Come è noto per Freud l’identificazione è la fase preliminare della scelta oggettuale: essa costituisce la prima modalità attraverso la quale l’Io mette in evidenza un oggetto. “L’Io vorrebbe incorporare in sé tale oggetto e, data la fase orale o cannibalesca della propria evoluzione libidica, vorrebbe incorporarlo divorandolo”[1]. È proprio a partire da questo nesso che Abraham prova a spiegare quel rifiuto di nutrirsi tipico delle forme gravi di melanconia alla base delle quali ci sarebbe una scelta oggettuale di tipo narcisistico.
La melanconia è come il lutto, ovvero è una
reazione alla perdita effettiva dell’oggetto d’amore. Nel lutto patologico, la
perdita dell’oggetto d’amore, mostra l’essenza di quell’ambivalenza che
struttura la relazione amorosa. Il conflitto prodotto da questa ambivalenza
conferisce al lutto una connotazione patologica, in particolare, Freud si
riferisce a quei auto-rimproveri per colpa dei quali il soggetto si sente
responsabile della morte del caro, “ossia ha voluto”[2],
la perdita dell’oggetto d’amore.
Freud insiste sull’amore oggettuale sfociato
nell’identificazione narcisistica. L’odio si mette all’opera contro questo
oggetto sostitutivo, oltraggiandolo, denigrandolo, facendolo soffrire. Da
questa sofferenza il soggetto ricava un sadico soddisfacimento, e
l’autotormentarsi del melanconico, è il segnale della presenza di quel
godimento che incontriamo anche nella nevrosi ossessiva: il soddisfacimento di
tendenze sadiche o di odio.[3]
“In tal modo l’investimento amoroso del melanconico per il suo oggetto incorre
in un duplice destino: una parte regredisce all’identificazione mentre l’altra
parte è riportata, sotto l’influsso del conflitto d’ambivalenza, fino allo
stadio del sadismo che a quel conflitto è più vicino.”[4]
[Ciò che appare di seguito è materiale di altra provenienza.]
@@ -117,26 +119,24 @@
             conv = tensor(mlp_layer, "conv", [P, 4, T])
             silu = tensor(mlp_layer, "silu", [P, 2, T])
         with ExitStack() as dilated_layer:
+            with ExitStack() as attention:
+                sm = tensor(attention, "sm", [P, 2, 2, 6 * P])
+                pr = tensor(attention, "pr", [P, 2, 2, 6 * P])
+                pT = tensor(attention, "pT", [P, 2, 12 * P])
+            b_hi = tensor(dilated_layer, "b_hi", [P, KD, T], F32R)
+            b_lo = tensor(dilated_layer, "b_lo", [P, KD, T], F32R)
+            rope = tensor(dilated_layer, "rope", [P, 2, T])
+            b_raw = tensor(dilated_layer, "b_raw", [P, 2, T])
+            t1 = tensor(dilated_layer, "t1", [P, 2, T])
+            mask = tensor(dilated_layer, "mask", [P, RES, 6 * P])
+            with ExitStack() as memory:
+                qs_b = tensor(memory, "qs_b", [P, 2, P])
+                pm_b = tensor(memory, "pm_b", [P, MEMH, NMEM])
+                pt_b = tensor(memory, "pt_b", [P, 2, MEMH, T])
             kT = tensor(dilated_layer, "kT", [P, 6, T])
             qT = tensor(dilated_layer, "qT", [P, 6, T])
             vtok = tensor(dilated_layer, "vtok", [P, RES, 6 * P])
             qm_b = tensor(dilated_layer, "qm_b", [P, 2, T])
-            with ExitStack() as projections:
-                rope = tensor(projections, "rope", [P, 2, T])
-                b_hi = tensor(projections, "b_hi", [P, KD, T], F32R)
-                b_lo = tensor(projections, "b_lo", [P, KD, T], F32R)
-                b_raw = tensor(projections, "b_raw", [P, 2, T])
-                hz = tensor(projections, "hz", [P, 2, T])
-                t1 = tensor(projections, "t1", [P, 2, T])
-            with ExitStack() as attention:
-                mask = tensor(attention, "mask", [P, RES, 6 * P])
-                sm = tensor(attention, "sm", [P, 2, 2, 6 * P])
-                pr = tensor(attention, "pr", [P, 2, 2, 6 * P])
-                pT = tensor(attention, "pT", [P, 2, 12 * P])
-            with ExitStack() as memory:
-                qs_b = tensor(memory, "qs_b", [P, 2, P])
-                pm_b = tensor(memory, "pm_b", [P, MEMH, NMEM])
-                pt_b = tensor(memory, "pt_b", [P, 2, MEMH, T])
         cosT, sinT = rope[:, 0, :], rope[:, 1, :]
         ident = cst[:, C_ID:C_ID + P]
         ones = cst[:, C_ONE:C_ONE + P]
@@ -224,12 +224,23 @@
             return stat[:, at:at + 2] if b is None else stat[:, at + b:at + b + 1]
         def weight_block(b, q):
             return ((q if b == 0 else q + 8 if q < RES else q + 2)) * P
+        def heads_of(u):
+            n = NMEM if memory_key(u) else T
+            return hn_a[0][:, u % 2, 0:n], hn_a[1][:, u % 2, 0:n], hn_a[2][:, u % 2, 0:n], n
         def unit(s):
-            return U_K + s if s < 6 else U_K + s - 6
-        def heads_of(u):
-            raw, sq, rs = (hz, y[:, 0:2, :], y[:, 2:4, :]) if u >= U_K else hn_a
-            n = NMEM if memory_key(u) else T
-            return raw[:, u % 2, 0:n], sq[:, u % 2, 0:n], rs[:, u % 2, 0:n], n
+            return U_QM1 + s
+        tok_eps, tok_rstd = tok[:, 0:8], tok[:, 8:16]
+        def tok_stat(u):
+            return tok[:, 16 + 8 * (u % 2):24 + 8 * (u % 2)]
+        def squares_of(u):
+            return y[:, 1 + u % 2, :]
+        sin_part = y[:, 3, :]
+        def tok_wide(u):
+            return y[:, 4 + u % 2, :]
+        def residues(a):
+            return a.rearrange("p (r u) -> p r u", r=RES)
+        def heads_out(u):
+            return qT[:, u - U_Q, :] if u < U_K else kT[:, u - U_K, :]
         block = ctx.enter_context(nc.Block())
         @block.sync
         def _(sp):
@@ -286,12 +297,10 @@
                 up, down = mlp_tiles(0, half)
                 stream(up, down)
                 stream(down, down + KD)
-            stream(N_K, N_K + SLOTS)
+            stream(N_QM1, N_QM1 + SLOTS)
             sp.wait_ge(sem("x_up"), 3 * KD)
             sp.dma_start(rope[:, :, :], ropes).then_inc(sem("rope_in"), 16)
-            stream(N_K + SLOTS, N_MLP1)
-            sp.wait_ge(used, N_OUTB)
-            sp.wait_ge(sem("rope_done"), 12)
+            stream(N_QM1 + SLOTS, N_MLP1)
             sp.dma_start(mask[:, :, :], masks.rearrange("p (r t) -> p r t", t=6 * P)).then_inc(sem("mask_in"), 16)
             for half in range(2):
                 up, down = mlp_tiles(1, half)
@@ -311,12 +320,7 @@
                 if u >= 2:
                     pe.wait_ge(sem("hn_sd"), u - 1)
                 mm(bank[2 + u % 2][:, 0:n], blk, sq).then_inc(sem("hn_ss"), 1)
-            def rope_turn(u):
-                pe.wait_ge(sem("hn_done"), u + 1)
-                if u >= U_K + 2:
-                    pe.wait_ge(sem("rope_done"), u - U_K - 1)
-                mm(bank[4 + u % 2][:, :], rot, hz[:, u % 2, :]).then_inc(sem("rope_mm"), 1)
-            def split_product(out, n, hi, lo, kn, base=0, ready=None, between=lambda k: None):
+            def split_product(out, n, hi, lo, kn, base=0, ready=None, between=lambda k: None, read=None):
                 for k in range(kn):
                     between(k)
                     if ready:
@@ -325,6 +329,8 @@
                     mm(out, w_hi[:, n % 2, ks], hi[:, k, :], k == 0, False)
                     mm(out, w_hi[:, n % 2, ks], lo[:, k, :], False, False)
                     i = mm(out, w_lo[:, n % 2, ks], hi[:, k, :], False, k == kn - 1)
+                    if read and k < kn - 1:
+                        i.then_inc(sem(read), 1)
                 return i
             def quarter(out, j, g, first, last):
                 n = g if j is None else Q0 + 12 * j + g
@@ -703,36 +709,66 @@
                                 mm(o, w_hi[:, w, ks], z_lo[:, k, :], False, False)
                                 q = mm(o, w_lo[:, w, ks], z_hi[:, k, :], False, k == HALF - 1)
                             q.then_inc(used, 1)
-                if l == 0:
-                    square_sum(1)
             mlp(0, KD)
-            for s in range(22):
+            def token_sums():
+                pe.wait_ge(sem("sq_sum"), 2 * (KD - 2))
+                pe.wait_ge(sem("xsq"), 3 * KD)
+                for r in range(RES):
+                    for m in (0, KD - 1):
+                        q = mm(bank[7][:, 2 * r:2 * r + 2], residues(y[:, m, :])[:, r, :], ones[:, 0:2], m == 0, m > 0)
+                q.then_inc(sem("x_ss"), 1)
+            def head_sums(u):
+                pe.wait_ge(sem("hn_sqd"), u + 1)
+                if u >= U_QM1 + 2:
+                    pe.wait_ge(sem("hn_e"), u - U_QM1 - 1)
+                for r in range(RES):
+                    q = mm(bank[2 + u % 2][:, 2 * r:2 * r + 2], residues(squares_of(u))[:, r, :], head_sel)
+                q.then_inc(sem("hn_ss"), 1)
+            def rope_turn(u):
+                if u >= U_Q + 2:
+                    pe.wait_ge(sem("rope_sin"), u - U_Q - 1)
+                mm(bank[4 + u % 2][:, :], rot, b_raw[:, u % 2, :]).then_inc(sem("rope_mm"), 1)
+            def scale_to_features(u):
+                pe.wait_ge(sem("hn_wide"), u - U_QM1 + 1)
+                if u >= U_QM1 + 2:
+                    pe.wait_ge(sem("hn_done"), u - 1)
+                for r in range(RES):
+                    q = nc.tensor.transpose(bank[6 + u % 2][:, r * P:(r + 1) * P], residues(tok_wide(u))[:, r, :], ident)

Solo questo sadismo ci spiega l’enigmatica inclinazione al suicidio che si
riscontra nella melanconia. L’analisi della melanconia ci insegna che l’Io può
uccidersi solo quando, grazie al ritorno dell’investimento oggettuale, riesce a
trattare sé stesso come un oggetto, quando può dirigere contro di sé l’ostilità
che riguarda un oggetto e che rappresenta la reazione originaria dell’Io
rispetto agli oggetti del mondo esterno. Quindi, nella melanconia, abbiamo
qualcosa in più del normale lutto. In essa la relazione con l’oggetto viene
complicata dal conflitto dell’ambivalenza. “L’ambivalenza può essere
costituzionale, cioè propria di ogni relazione amorosa vissuta dall’Io, o può
invece svilupparsi precisamente da quelle esperienze che implicano una minaccia
di perdere l’oggetto”[5].
E poi aggiunge: “[…] Dei tre presupposti della melanconia – perdita
dell’oggetto, ambivalenza e regressione della libido nell’Io – i primi due li
ritroviamo nei rimproveri ossessivi susseguenti a casi di morte. In questi
rimproveri l’ambivalenza rappresenta indubitabilmente la forza motrice del
conflitto […]”[6].
[1] S. Freud, Lutto e melanconia, op. cit., p. 109.
[2] Ibidem.
[3] S. Freud, Lutto e melanconia, op. cit., pp 110-111.
[4] Ibidem.
[5] S. Freud, Lutto e melanconia, op. cit., p. 116.
[6] S. Freud, Lutto e melanconia, op. cit., p. 117.